I don't see a path where David's patch can cause a lost wakeup in the
way you describe.
> Instead of the "goto inside", how about just doing it without the "double
> sleep", and doing something like
>
> tsk->state = TASK_INTERRUPTIBLE;
> add_wait_queue_exclusive(&sem->wait, &wait);
>
> spin_lock_irq(&semaphore_lock);
> sem->sleepers ++;
> + if (sem->sleepers > 1) {
> + spin_unlock_irq(&semaphore_lock);
> + schedule();
> + spin_lock_irq(&semaphore_lock);
> + }
> for (;;) {
>
> The only difference between the above and the "goto inside" variant is
> really that the above sets "tsk->state = TASK_INTERRUPTIBLE;" just once
> per loop, not twice as the "inside" case did. So if we happened to get an
> exclusive wakeup at just the right point, we won't go to sleep again and
> miss it.
This still causes stuck processes. There's a bonnie++ test which hammers
pipes. It's quite easy to get four instances of bonnie++ stuck on a pipe
semaphore. This is with your suggested change applied to both __down and
__down_interruptible, BTW. Switching both functions to use non-exclusive
waitqueues didn't help. Still missing a wakeup somewhere.
Moving on to this version:
void __down(struct semaphore * sem)
{
struct task_struct *tsk = current;
DECLARE_WAITQUEUE(wait, tsk);
tsk->state = TASK_UNINTERRUPTIBLE;
add_wait_queue_exclusive(&sem->wait, &wait);
spin_lock_irq(&semaphore_lock);
if (sem->sleepers)
goto inside;
for (;;) {
/*
* Add "everybody else" into it. They aren't
* playing, because we own the spinlock.
*/
if (!atomic_add_negative(sem->sleepers, &sem->count)) {
sem->sleepers = 0;
break;
}
sem->sleepers = 1; /* us - see -1 above */
inside:
spin_unlock_irq(&semaphore_lock);
schedule();
tsk->state = TASK_UNINTERRUPTIBLE;
spin_lock_irq(&semaphore_lock);
}
spin_unlock_irq(&semaphore_lock);
remove_wait_queue(&sem->wait, &wait);
tsk->state = TASK_RUNNING;
wake_up(&sem->wait);
}
The only difference here is that we're not allowing `sem->sleepers'
to take the value '2' outside the spinlock. But it still turns
bonnie++ into Rip van Winkle.
Next step is to move the waitqueue and wakeup operations so they're
inside the spinlock. Nope. That doesn't work either.
Next step is to throw away the semaphore_lock and use the sem->wait
lock instead. That _does_ work. This is probably just a
fluke - it synchronises the waker with the sleepers and we get lucky.

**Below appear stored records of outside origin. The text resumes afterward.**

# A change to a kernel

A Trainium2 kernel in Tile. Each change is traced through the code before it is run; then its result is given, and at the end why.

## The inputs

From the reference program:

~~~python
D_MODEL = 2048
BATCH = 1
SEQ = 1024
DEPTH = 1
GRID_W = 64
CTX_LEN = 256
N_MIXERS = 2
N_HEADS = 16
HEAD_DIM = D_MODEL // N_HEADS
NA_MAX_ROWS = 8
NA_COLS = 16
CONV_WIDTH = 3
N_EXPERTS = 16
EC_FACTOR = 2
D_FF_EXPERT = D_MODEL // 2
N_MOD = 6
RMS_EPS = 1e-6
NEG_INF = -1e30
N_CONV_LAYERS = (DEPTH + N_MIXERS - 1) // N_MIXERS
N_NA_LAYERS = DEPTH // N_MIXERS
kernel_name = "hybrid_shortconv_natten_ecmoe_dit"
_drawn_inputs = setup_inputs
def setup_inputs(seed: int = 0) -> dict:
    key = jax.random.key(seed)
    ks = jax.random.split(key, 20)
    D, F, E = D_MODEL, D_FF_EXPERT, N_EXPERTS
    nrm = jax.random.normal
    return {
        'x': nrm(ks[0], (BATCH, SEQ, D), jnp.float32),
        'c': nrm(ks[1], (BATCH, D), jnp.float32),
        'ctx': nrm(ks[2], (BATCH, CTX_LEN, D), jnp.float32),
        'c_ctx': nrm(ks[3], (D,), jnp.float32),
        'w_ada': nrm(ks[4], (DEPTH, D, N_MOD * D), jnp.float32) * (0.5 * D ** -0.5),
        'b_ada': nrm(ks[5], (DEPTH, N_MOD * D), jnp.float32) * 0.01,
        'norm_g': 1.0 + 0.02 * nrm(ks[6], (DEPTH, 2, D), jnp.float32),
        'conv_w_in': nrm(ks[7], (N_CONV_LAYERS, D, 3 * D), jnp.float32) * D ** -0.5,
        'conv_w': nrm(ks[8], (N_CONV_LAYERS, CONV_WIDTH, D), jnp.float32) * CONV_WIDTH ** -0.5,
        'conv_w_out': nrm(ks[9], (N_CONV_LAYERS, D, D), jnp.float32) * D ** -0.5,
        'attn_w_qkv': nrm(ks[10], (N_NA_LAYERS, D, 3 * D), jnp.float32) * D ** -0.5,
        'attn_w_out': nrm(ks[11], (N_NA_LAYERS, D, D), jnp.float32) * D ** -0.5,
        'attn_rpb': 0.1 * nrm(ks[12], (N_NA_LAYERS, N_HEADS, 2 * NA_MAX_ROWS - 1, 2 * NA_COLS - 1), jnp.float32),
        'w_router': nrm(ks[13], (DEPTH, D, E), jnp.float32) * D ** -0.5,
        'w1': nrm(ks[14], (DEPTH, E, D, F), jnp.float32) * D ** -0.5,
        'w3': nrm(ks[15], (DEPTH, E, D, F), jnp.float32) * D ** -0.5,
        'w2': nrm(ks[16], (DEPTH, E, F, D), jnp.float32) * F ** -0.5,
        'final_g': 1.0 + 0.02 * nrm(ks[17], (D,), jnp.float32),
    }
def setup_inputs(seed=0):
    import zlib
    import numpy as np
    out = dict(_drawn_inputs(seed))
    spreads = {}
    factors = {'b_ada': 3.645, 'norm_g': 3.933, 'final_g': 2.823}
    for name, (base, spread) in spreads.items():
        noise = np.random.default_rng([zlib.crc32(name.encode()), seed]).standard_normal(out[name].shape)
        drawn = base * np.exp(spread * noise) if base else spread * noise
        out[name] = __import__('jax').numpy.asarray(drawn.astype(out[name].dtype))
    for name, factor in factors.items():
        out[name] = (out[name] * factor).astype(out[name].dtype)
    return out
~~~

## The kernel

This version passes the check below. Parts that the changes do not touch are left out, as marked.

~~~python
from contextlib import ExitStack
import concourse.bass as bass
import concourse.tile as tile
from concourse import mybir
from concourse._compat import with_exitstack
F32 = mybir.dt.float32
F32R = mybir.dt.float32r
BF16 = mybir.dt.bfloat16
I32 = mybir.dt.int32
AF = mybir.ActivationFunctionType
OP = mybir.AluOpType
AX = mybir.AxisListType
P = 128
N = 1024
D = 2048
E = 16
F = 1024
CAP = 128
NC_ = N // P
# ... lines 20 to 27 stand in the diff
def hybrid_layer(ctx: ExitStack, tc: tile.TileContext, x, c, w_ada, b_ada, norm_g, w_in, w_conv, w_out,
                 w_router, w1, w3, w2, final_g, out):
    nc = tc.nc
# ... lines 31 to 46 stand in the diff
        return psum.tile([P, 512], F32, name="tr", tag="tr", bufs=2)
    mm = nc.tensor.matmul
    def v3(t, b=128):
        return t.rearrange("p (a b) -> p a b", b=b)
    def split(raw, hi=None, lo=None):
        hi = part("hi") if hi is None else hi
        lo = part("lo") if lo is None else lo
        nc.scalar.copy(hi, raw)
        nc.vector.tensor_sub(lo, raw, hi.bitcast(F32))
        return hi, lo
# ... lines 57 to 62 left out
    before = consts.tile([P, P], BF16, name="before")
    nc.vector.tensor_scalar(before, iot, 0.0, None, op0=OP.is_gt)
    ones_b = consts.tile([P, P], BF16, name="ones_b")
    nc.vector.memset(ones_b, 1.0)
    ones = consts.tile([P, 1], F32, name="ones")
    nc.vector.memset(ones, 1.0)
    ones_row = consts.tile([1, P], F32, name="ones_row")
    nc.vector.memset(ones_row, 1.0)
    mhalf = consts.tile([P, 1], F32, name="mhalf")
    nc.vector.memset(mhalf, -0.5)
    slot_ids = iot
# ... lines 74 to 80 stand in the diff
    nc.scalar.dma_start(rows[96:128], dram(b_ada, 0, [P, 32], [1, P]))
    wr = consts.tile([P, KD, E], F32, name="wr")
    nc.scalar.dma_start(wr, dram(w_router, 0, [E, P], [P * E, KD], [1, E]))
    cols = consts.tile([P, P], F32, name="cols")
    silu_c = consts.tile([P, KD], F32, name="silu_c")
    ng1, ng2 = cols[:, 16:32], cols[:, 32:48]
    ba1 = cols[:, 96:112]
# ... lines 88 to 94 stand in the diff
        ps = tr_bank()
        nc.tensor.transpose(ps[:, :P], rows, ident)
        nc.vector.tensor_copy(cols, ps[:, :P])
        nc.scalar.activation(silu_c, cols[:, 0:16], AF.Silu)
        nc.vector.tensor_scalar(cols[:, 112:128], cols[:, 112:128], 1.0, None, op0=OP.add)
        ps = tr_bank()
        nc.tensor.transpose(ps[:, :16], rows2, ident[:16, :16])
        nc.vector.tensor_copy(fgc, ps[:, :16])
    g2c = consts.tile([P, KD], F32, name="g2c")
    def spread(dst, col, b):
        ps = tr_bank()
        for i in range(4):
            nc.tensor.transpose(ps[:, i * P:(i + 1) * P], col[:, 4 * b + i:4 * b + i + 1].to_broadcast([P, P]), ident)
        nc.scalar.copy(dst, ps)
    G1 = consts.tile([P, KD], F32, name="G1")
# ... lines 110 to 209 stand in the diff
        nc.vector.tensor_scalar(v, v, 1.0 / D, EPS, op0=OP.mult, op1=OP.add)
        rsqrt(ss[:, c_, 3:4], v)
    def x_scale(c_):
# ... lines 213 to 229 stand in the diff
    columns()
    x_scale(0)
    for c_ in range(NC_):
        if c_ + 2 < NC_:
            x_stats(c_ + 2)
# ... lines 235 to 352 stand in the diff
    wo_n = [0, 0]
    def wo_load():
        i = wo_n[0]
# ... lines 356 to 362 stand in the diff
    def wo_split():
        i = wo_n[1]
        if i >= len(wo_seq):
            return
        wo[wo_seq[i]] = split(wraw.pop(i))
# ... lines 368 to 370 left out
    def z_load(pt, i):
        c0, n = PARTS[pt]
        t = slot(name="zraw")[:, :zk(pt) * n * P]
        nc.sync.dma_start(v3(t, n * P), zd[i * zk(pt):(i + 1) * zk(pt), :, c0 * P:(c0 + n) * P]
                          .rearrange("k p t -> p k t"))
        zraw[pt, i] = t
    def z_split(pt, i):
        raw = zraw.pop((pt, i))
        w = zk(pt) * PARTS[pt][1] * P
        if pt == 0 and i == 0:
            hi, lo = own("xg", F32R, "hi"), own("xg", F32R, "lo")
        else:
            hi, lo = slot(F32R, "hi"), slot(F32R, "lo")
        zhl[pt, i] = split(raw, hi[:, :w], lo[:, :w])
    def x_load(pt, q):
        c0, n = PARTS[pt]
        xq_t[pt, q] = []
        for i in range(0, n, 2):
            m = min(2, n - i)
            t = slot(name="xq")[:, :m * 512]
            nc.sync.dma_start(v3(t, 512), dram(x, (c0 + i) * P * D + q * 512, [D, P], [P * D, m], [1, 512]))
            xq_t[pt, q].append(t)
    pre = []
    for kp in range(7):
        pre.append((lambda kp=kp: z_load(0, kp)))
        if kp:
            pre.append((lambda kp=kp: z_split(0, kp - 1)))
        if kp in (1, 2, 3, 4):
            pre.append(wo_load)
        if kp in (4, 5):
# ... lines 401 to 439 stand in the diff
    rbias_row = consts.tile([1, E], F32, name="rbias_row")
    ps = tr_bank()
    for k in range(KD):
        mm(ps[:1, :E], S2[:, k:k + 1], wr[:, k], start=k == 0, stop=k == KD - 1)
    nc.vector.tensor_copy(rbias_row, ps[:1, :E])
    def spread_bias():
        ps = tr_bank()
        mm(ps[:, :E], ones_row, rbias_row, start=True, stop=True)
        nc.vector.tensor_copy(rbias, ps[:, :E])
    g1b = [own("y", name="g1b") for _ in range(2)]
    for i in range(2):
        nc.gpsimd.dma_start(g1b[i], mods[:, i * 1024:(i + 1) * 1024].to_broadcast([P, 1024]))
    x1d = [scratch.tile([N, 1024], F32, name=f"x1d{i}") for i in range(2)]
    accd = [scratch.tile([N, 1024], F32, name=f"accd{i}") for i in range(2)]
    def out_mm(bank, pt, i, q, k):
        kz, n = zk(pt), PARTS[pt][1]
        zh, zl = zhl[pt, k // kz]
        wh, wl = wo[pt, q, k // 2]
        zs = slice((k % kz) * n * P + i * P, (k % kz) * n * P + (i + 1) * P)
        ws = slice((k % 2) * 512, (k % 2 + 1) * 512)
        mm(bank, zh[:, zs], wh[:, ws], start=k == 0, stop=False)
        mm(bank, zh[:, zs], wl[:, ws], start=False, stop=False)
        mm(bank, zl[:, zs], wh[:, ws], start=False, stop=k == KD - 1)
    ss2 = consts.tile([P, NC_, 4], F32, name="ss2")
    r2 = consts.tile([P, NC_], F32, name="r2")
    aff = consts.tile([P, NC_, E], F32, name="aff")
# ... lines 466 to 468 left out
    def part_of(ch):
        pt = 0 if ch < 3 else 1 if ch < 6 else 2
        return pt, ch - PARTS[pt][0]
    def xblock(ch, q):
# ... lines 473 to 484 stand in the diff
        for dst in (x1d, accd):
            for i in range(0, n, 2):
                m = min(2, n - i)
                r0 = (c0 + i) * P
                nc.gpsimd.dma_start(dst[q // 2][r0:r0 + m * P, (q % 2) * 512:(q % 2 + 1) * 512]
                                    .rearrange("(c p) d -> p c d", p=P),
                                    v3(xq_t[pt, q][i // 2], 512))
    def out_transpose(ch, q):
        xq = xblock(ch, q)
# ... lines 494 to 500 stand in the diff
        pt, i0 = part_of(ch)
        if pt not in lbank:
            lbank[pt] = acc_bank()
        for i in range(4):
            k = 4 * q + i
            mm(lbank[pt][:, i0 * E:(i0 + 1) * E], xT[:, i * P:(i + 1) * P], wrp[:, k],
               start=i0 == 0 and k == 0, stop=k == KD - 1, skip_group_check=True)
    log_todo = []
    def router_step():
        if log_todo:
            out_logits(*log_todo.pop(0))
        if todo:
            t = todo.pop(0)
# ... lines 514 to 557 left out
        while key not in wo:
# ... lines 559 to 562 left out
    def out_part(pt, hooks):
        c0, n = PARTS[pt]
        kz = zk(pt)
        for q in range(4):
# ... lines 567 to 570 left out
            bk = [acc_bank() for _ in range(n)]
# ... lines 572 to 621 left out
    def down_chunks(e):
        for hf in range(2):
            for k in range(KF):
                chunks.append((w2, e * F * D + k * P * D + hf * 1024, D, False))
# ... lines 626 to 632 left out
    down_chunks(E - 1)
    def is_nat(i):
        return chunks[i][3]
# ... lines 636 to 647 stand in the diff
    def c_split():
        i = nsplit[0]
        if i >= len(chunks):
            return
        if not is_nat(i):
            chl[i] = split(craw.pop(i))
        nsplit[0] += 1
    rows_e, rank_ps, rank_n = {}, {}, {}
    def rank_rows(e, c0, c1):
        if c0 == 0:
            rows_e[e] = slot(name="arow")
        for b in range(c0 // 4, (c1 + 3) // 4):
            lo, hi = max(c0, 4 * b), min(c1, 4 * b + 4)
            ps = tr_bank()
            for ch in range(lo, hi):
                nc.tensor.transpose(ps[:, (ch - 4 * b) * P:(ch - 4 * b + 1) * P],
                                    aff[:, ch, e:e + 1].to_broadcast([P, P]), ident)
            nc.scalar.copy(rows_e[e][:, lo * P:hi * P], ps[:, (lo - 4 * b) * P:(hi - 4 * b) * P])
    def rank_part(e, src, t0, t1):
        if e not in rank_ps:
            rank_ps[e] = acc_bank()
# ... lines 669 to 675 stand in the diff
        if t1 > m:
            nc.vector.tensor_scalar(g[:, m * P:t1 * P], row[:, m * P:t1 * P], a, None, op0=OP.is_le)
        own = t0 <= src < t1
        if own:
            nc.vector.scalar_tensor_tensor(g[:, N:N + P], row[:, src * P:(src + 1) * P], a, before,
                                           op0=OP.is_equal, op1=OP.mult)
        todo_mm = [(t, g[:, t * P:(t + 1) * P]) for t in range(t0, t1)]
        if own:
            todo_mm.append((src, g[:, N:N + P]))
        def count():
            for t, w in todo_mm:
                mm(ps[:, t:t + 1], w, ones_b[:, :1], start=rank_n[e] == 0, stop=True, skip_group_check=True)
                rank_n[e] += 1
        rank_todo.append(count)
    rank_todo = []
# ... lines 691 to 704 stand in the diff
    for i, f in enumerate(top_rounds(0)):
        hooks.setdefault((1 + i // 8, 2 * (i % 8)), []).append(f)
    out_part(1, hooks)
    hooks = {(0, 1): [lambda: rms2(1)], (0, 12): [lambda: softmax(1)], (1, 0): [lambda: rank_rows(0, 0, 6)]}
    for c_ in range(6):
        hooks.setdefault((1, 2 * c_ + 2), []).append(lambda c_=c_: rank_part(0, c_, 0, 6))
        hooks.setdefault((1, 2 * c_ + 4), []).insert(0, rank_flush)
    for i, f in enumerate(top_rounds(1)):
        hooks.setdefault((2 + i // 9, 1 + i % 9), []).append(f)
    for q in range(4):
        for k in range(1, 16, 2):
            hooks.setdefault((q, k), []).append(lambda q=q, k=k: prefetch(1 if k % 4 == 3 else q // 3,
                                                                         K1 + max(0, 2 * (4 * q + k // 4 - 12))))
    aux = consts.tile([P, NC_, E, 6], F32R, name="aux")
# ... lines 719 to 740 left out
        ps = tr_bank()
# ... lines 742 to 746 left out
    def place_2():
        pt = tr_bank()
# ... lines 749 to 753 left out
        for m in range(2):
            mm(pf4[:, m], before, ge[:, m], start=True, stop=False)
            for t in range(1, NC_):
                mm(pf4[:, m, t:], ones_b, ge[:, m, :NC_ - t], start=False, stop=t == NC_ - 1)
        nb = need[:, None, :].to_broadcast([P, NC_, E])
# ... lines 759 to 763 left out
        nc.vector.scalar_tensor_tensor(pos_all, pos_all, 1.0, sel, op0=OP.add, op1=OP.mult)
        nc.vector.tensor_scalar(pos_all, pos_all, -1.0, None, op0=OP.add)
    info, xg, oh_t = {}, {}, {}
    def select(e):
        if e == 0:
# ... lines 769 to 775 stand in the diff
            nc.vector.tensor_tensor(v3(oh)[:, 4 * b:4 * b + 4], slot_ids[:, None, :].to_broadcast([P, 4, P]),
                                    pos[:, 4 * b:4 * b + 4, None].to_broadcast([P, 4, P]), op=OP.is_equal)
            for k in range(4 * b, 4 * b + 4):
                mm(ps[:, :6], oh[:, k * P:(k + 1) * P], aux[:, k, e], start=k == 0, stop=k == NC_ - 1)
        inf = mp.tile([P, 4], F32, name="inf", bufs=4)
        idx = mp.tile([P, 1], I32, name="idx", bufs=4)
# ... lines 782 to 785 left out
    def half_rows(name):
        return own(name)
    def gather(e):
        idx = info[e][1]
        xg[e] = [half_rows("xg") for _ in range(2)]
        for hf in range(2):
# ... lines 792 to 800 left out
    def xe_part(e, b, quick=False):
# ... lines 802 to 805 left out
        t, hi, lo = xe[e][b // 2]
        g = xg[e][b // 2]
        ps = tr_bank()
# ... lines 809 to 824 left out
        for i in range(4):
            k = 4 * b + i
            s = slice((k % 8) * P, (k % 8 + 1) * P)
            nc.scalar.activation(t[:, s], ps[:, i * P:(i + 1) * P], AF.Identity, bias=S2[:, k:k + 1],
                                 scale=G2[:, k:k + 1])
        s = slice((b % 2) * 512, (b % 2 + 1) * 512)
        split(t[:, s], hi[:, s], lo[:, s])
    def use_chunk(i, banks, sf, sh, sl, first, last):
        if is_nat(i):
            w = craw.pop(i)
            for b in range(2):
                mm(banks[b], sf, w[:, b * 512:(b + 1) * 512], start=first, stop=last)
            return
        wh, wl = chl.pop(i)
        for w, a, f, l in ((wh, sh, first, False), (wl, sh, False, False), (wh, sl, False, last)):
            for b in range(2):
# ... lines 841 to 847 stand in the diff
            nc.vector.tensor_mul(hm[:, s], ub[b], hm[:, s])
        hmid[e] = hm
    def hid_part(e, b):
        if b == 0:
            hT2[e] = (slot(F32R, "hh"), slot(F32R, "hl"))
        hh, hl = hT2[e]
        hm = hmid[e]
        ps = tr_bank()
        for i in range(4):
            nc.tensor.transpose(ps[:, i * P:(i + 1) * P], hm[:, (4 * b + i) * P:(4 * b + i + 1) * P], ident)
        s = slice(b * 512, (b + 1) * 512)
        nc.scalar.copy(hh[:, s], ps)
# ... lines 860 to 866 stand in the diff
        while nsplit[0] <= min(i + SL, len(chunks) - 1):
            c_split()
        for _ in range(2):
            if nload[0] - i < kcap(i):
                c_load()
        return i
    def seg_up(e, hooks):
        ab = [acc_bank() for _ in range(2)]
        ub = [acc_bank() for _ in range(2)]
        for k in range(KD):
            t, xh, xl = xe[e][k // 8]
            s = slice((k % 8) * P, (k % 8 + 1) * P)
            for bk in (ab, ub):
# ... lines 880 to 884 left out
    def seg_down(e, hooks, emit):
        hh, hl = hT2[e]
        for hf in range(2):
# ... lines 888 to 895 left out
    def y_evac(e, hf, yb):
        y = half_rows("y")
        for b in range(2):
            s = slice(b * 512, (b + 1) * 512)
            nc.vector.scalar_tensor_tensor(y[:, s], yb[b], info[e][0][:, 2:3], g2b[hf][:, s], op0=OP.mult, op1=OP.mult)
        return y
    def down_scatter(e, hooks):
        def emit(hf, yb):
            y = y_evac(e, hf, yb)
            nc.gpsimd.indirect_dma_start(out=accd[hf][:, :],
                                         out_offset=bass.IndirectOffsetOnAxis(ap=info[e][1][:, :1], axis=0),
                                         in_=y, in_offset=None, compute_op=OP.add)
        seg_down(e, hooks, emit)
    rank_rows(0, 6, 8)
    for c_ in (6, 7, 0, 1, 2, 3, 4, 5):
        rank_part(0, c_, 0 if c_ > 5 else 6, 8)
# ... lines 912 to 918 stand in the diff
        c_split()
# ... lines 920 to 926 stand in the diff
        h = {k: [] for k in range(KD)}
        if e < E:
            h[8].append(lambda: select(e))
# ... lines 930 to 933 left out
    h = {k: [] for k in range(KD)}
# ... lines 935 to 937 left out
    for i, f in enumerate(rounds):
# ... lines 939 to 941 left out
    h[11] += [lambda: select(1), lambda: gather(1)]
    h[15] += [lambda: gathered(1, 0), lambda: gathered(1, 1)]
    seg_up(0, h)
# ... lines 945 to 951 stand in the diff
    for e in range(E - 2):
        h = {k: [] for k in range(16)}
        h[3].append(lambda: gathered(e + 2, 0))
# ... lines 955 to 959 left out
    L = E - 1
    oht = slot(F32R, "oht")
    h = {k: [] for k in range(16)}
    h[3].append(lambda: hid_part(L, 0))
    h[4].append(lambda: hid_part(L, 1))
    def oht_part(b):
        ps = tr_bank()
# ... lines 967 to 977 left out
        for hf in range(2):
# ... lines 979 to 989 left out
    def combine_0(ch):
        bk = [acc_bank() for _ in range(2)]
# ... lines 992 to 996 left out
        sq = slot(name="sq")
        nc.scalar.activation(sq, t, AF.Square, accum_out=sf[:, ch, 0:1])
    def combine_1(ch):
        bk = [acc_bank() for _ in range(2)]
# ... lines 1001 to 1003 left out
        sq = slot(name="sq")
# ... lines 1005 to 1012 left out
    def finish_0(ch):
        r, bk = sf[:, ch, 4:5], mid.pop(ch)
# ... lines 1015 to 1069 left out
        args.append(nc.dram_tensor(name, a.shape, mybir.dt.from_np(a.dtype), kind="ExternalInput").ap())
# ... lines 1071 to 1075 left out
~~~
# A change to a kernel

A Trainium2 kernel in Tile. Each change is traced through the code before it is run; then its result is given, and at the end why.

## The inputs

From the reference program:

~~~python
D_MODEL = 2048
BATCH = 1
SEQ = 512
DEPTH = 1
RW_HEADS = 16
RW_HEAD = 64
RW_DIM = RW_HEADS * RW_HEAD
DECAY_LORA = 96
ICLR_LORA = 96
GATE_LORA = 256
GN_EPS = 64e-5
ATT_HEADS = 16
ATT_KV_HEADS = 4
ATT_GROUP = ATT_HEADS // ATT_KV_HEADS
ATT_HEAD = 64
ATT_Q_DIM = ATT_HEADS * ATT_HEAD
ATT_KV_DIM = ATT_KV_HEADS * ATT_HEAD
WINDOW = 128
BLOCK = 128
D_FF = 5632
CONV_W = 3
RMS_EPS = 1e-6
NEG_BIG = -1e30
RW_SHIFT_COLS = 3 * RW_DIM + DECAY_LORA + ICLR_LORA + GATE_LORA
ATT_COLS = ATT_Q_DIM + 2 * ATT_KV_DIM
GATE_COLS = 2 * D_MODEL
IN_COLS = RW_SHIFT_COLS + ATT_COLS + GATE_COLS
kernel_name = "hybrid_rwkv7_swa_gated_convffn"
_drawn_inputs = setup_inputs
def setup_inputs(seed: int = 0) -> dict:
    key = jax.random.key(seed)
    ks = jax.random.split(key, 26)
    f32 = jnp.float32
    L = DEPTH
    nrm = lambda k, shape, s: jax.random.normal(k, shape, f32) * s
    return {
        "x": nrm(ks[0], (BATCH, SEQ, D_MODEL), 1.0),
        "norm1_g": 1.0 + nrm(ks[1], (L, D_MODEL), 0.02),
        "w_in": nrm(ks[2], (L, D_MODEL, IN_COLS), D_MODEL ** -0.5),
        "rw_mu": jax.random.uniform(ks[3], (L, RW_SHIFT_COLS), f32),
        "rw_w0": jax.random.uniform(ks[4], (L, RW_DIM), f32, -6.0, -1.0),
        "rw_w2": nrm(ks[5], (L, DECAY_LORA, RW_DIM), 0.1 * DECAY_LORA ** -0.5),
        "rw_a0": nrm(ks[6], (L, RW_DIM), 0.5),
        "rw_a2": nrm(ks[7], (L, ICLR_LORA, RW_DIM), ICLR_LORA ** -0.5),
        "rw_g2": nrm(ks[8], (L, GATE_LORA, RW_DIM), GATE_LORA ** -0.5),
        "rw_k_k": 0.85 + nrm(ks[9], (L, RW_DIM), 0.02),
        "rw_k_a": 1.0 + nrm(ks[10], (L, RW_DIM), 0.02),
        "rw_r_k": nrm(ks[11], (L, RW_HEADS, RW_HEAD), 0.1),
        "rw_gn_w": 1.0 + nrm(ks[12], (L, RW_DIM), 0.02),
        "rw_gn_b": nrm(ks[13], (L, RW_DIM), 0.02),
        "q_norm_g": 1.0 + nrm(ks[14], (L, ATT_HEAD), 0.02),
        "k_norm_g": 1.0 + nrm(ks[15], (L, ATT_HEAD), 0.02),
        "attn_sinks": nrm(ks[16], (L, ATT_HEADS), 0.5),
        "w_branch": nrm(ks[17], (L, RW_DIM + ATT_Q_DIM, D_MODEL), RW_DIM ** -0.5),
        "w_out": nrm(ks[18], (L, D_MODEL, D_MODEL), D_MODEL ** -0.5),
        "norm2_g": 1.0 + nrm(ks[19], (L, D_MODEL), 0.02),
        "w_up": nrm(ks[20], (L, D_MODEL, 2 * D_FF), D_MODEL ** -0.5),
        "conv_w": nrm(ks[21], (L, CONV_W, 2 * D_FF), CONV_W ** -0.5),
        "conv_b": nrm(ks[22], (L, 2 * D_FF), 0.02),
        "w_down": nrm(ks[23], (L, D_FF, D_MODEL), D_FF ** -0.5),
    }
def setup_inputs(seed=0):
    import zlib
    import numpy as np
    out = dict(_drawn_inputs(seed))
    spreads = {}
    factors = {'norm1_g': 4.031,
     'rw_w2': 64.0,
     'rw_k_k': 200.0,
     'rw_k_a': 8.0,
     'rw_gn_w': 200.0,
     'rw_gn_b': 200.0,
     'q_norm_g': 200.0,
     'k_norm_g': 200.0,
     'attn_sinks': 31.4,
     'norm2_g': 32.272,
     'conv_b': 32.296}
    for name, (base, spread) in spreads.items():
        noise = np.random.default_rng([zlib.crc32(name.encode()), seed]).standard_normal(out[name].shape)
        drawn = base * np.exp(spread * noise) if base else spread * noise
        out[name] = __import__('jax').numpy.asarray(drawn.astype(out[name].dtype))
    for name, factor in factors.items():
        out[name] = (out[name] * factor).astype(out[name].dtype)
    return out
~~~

But at least it's now benchmarkable. It works well. Kernel build
times are unaffected. bw_tcp is down a few percent. Worth pursuing.
David, could you please verify that the patch at
http://www.uow.edu.au/~andrewm/linux/semaphore.patch
still fixes the starvation problem?
> But these things are very subtle. The current semaphore algorithm was
> basically perfected over a week of some serious thinking. The fairness
> change should similarly get a _lot_ of attention. It's way too easy to
> miss things.
Agree. The fact that this algorithm can work while random CPUs are
asynchronously incrementing and decrementing sem->count makes
analysis and understanding a _lot_ harder.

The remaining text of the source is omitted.